Все же, в конце концов, это только периферический случай. В самом деле, новая манера изображения передает неподвижность так же хорошо, как и движение. Где контур покоящегося шара перестал быть геометрически чистой формой круга и изображается посредством ломаной линии, где моделировка шаровой поверхности распалась на отдельные комья света и тени вместо того, чтобы равномерно изменяться посредством незаметных оттенков, – всюду в таких случаях мы стоим уже на импрессионистической почве.
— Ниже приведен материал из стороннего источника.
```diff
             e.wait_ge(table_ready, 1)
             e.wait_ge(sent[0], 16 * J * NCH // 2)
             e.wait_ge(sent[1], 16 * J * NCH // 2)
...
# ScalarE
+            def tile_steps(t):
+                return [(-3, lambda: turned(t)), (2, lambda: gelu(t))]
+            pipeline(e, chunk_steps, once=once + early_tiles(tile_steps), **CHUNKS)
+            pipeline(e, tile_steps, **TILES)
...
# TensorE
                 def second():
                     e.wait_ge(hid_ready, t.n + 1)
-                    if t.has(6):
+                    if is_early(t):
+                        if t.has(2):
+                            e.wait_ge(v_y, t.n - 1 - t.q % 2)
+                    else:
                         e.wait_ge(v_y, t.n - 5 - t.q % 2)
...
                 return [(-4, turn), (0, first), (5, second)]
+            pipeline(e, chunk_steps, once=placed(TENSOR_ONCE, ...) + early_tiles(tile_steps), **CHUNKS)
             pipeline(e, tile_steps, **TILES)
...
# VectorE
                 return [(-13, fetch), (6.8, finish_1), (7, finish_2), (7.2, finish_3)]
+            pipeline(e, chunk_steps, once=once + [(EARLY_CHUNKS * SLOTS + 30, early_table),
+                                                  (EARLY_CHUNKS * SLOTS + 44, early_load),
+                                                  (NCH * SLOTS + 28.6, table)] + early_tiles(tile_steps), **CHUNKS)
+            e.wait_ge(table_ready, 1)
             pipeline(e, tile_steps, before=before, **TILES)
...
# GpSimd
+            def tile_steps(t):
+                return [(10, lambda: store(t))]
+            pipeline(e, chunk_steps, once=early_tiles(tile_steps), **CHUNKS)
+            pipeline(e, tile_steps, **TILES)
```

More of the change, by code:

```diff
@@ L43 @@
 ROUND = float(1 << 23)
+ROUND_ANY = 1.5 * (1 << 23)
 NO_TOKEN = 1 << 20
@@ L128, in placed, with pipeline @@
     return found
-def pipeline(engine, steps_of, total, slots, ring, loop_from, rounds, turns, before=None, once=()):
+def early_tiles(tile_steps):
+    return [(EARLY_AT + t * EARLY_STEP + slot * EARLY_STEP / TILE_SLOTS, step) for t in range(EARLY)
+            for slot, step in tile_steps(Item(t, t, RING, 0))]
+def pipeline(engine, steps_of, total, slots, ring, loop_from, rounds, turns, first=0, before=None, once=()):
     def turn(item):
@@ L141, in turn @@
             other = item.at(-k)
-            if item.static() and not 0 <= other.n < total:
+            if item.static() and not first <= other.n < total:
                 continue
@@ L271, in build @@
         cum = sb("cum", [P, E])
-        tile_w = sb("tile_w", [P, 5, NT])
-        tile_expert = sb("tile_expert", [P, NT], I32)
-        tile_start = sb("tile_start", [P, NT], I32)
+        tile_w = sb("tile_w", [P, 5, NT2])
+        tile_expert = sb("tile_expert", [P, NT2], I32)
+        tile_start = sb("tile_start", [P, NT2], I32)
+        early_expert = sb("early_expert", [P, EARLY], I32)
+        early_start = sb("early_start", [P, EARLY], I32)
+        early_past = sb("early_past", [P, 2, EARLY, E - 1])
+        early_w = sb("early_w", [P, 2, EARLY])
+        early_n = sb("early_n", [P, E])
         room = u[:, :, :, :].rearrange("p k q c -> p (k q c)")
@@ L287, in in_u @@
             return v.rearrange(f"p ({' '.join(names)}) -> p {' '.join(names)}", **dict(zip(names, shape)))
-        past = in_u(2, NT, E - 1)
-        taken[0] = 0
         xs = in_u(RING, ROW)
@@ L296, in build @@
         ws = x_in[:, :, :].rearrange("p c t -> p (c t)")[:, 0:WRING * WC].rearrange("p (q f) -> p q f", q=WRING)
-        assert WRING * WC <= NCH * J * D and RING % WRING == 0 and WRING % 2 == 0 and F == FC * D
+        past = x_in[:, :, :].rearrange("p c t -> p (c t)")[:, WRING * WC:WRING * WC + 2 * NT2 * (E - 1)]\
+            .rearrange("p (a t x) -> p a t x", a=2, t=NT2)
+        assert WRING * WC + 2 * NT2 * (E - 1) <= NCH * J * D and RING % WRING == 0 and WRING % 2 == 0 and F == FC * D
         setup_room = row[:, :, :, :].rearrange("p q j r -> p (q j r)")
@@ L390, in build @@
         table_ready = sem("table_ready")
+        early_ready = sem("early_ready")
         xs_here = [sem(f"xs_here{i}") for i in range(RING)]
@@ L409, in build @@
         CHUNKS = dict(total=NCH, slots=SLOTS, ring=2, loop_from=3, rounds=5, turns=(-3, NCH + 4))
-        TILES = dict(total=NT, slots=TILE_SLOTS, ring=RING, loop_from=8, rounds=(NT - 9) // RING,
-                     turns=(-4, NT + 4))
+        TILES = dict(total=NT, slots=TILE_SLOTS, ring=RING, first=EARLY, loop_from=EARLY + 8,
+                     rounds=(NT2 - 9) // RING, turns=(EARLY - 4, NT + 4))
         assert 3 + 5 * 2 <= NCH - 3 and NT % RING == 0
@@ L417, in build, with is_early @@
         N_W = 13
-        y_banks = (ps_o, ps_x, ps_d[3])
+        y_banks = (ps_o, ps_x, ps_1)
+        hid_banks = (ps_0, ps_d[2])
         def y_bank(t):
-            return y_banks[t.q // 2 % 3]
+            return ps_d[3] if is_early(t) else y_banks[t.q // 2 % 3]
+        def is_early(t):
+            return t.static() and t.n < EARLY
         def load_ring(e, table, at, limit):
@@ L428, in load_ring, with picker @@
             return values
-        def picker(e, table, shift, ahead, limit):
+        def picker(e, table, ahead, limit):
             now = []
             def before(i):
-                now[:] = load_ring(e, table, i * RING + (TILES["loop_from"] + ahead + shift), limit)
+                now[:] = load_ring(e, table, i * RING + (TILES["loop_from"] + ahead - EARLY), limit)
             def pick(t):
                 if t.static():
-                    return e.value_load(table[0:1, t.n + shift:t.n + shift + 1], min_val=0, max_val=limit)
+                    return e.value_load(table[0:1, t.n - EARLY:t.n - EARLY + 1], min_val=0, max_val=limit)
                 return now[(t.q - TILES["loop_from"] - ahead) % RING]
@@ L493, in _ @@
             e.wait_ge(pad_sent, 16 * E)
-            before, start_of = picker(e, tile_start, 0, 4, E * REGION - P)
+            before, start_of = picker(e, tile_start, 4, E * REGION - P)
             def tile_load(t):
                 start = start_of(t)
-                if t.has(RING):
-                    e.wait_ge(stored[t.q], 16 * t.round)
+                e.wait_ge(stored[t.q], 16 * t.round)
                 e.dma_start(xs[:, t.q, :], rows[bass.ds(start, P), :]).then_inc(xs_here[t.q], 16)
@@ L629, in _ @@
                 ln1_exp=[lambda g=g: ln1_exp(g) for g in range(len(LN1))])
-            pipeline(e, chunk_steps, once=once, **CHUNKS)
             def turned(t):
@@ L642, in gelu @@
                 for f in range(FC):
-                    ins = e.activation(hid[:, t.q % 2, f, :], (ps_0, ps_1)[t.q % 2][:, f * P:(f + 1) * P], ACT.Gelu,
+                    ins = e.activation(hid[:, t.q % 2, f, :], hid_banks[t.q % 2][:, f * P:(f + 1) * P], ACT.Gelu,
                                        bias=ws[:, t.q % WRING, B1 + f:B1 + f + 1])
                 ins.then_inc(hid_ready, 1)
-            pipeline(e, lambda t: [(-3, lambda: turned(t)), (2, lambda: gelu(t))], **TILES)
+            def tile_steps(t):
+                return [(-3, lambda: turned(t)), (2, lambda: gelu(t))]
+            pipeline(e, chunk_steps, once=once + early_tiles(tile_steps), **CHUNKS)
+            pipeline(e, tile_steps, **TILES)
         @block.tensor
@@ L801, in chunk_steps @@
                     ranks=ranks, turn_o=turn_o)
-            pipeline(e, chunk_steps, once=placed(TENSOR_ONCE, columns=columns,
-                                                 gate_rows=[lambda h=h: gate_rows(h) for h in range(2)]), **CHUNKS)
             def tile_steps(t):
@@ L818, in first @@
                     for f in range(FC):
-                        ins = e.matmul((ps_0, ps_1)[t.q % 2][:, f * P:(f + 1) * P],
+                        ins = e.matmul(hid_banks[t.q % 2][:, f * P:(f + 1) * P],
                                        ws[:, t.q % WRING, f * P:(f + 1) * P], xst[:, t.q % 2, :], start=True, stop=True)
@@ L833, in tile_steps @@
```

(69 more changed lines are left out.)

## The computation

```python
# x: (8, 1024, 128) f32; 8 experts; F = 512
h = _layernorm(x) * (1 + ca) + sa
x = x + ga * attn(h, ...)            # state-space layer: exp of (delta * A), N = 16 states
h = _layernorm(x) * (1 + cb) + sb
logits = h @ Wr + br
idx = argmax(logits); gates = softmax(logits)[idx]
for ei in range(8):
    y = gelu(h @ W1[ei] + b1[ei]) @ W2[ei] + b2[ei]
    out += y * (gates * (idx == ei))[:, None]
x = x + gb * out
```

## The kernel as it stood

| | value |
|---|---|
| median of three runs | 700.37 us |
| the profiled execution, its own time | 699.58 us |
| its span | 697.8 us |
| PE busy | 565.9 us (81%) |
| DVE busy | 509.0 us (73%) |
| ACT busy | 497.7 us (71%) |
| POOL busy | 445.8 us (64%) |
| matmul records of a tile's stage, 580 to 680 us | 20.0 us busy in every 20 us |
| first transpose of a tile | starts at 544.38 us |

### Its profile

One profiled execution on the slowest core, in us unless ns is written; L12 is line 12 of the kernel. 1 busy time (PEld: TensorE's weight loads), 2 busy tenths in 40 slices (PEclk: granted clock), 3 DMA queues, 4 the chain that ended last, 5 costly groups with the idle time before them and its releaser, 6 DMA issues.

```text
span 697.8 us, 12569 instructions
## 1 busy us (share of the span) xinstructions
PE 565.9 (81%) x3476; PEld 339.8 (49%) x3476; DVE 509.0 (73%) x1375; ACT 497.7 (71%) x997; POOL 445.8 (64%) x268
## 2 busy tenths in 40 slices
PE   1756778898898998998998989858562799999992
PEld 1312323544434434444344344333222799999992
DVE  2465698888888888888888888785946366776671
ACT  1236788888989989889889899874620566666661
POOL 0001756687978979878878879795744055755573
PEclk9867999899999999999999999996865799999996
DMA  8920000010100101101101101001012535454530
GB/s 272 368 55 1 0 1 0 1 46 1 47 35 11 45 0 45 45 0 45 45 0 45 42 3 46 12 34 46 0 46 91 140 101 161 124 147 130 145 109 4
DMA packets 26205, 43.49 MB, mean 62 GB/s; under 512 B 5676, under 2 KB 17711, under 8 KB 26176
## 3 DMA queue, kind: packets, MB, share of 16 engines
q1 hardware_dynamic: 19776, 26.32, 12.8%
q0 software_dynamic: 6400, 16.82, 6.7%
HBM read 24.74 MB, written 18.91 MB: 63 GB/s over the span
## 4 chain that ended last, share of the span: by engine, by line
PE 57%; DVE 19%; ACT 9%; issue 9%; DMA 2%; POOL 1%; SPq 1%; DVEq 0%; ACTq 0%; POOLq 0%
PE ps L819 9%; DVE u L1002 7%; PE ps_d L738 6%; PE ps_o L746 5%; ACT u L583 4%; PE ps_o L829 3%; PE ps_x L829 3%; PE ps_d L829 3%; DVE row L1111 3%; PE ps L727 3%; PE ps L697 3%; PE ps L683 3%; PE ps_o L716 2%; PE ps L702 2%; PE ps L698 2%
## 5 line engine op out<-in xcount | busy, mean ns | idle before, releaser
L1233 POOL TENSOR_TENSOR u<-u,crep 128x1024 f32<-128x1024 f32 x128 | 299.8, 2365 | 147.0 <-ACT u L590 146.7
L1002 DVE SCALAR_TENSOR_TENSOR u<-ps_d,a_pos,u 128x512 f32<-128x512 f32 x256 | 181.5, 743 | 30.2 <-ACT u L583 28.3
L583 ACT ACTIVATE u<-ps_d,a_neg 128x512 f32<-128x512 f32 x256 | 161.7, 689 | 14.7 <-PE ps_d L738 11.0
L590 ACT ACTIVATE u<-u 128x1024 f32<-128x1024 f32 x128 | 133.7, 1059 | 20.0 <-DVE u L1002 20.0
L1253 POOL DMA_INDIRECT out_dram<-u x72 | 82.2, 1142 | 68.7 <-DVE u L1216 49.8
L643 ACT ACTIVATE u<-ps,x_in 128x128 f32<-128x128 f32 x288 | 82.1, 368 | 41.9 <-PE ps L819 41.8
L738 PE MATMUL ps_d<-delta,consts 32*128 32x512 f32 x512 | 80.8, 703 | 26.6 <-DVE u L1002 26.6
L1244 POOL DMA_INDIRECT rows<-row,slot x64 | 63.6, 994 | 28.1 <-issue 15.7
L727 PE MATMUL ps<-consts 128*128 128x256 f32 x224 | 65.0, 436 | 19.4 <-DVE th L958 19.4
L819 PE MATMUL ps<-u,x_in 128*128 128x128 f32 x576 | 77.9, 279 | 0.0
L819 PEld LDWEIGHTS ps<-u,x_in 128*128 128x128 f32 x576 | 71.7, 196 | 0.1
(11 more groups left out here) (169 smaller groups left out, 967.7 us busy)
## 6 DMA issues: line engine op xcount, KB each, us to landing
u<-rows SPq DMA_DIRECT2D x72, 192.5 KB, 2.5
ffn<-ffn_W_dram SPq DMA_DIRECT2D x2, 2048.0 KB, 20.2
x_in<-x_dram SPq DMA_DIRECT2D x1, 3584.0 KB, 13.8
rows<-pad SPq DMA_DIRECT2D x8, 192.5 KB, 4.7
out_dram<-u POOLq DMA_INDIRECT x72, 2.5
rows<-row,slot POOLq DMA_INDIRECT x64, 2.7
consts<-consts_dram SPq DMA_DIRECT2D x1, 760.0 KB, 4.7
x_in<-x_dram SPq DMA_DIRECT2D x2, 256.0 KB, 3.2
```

Если, следовательно, правда, что живописный стиль изображает не вещи сами по себе, но мир, как мы его видим, т. е. как он действительно является глазу, то этим сказано также, что различные части картины видимы единообразно, с одинакового расстояния. Хотя это кажется само собой разумеющимся, в действительности дело обстоит совсем не так. Расстояние для отчетливого видения есть нечто относительное: различные предметы требуют различного приближения глаза. Один и тот же комплекс форм может содержать совершенно различные задачи для глаза. Можно, например, совершенно ясно видеть формы головы, но если мы хотим, чтобы для глаза стал отчетливым рисунок на узоре кружевного воротника, то нам нужно подойти поближе или, по крайней мере, сообщить глазу особую установку. Линейный стиль, являясь изображением бытия, не обинуясь, сделал эту уступку вещественной отчетливости. Казалось вполне естественным передавать предметы, со всем своеобразием каждого из них, таким образом, чтобы они выходили совершенно отчетливыми. Для этого искусства, особенно в его самых чистых проявлениях, требование единообразного оптического постижения, строго говоря, не существует. На своих портретах Гольбейн тщательнейшим образом выписывает детали вышивок и мелких ювелирных изделий. Напротив, Франс Хальс подчас писал кружевной воротник наподобие белой мерцающей массы. Он хотел дать только то, что схватывает наш взор, когда мы обозреваем целое. Мерцающая масса выглядит при этом, конечно, так, что зритель бывает убежден в существовании перед ним всех деталей, и их неотчетливость в данный момент обусловлена лишь удаленностью картины.